▶ _WHAT IS EXPECTED_: Report how many lines of the listing contain the string "queued", with no other words.

▶ _TASK DATA_:
[Start of section]

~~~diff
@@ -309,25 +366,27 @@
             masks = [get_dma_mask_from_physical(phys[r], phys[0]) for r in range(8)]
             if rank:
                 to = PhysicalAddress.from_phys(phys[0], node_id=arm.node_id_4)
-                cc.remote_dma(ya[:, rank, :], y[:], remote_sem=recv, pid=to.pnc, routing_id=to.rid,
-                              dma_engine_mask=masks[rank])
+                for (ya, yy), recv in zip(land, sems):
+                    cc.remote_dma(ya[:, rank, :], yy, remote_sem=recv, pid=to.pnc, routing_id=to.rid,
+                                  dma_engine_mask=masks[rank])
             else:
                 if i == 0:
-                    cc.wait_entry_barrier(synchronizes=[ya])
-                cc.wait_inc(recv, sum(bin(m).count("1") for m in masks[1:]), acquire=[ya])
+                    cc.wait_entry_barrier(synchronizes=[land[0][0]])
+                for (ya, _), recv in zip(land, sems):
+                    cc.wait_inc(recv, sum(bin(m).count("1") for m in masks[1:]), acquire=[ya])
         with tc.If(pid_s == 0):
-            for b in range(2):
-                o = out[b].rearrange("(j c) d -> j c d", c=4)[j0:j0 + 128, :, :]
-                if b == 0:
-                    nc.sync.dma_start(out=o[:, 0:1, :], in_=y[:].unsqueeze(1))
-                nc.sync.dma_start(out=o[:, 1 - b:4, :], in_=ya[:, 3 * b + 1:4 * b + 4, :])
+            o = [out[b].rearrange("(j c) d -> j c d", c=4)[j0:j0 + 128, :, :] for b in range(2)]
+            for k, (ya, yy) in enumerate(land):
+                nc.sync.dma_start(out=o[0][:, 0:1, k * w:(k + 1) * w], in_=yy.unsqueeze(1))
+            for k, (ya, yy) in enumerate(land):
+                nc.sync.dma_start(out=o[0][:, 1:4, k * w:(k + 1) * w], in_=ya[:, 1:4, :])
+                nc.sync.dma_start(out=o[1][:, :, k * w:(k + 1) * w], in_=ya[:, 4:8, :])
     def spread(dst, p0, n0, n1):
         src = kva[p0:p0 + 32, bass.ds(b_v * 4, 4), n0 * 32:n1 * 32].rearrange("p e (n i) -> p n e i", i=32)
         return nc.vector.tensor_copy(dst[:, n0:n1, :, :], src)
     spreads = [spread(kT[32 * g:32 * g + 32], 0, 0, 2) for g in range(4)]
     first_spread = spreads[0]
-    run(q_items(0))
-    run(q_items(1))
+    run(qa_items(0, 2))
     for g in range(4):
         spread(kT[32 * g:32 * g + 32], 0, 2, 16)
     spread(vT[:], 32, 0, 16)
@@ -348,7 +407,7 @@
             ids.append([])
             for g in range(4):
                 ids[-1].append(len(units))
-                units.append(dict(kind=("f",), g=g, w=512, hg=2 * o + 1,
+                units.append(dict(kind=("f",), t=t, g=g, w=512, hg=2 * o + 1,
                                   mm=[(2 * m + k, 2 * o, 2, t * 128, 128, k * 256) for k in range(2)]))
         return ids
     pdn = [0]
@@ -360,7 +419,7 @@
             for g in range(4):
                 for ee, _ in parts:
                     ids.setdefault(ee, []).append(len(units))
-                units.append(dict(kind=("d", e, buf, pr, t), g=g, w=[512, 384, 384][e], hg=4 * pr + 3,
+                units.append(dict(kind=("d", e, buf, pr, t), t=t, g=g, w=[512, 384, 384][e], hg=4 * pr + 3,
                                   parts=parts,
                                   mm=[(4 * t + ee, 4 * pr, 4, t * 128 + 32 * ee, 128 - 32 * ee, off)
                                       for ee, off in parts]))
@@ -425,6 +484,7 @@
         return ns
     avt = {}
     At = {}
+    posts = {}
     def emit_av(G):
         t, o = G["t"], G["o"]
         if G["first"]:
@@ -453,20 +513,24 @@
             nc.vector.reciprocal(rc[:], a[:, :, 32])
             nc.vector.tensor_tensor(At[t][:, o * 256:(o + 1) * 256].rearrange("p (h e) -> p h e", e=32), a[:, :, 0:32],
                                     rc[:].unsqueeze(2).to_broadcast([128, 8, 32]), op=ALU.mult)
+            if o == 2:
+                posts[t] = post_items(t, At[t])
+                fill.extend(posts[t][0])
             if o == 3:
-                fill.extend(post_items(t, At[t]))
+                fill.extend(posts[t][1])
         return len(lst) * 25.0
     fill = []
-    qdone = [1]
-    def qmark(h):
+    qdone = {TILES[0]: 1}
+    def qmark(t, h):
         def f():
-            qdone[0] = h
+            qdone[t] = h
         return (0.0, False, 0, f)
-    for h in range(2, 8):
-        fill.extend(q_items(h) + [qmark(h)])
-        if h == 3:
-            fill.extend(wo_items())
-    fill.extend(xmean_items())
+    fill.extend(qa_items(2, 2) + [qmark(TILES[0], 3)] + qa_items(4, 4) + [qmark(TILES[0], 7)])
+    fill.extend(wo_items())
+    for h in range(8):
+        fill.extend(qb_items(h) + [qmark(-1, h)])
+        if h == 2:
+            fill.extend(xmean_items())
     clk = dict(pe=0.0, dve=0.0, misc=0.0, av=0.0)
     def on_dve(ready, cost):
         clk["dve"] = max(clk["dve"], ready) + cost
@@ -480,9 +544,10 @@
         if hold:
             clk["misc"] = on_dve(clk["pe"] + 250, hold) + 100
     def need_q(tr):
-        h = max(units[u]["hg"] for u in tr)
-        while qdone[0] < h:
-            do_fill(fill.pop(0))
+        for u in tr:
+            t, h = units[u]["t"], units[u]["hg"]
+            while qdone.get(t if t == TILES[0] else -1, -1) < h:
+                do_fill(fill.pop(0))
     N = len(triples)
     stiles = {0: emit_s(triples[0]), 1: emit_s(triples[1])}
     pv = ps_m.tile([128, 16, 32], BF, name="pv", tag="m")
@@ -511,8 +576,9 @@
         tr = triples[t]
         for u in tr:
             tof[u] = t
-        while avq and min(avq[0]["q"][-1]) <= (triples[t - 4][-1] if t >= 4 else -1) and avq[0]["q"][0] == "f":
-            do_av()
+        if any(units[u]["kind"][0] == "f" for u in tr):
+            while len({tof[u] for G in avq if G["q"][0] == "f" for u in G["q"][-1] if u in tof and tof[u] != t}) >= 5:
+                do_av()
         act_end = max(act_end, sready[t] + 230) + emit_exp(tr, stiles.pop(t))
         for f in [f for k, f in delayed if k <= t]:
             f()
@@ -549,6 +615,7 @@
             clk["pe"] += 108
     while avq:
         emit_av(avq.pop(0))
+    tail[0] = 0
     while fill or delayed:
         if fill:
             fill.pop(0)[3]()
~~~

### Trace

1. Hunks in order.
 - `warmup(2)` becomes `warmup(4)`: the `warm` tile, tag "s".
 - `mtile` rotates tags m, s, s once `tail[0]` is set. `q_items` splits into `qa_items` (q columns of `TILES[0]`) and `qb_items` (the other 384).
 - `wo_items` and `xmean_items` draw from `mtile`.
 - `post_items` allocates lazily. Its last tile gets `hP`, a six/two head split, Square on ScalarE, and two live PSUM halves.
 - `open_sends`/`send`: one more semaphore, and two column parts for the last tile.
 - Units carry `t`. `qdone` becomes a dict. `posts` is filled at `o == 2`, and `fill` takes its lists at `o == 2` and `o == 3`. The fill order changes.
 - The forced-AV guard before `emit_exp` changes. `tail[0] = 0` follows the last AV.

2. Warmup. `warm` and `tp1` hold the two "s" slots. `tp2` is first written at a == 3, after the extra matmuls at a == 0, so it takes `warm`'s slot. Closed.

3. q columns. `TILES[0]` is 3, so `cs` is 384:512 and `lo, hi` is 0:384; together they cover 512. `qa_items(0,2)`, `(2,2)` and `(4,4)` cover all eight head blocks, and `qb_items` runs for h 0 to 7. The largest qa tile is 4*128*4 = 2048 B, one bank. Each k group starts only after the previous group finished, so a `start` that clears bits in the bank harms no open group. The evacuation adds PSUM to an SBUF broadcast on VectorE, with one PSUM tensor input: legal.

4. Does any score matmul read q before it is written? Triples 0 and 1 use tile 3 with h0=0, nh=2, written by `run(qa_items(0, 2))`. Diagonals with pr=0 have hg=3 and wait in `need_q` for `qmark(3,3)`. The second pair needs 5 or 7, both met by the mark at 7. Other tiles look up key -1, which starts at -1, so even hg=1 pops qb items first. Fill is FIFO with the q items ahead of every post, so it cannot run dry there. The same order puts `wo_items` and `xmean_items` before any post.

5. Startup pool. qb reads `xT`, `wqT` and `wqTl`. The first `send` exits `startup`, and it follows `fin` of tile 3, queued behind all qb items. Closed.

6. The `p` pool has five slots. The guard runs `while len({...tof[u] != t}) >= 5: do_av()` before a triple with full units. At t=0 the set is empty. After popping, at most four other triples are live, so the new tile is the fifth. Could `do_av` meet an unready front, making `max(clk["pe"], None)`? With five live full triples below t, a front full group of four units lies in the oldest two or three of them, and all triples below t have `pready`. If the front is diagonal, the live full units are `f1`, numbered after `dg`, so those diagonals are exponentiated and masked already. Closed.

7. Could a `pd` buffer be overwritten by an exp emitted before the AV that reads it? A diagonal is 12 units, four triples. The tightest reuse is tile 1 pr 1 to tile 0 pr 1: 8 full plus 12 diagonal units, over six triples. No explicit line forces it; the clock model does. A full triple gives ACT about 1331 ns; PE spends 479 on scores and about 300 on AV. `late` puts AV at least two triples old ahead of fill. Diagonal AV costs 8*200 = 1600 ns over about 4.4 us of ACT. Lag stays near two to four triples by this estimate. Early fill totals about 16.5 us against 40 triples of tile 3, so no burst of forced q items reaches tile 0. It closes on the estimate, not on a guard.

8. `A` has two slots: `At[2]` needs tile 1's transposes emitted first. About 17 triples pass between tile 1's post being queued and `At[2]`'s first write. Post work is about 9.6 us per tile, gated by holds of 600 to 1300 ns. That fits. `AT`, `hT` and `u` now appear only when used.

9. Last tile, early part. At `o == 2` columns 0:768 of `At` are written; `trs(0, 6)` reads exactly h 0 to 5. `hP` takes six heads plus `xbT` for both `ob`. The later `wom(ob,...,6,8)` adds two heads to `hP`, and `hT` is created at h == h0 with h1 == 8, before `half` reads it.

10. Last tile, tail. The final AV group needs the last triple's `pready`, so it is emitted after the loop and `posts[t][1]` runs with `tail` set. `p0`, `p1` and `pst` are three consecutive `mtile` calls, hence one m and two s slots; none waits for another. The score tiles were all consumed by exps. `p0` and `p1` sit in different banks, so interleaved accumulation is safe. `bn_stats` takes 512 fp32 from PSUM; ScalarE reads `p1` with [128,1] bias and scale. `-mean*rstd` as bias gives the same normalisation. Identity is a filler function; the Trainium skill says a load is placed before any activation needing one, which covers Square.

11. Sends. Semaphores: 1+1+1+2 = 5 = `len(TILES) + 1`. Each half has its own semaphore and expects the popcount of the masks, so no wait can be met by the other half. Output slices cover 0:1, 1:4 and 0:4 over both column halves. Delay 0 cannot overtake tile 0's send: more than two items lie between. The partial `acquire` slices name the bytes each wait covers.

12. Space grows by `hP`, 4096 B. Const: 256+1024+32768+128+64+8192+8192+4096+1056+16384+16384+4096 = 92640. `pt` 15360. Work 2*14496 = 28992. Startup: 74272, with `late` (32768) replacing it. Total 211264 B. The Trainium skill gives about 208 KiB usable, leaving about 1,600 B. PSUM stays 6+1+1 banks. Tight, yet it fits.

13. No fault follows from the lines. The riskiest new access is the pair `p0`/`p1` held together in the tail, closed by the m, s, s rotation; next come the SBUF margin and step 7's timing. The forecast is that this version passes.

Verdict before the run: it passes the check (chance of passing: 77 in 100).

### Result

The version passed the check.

[End of section]

▶ _WRITTEN RESPONSE_: 2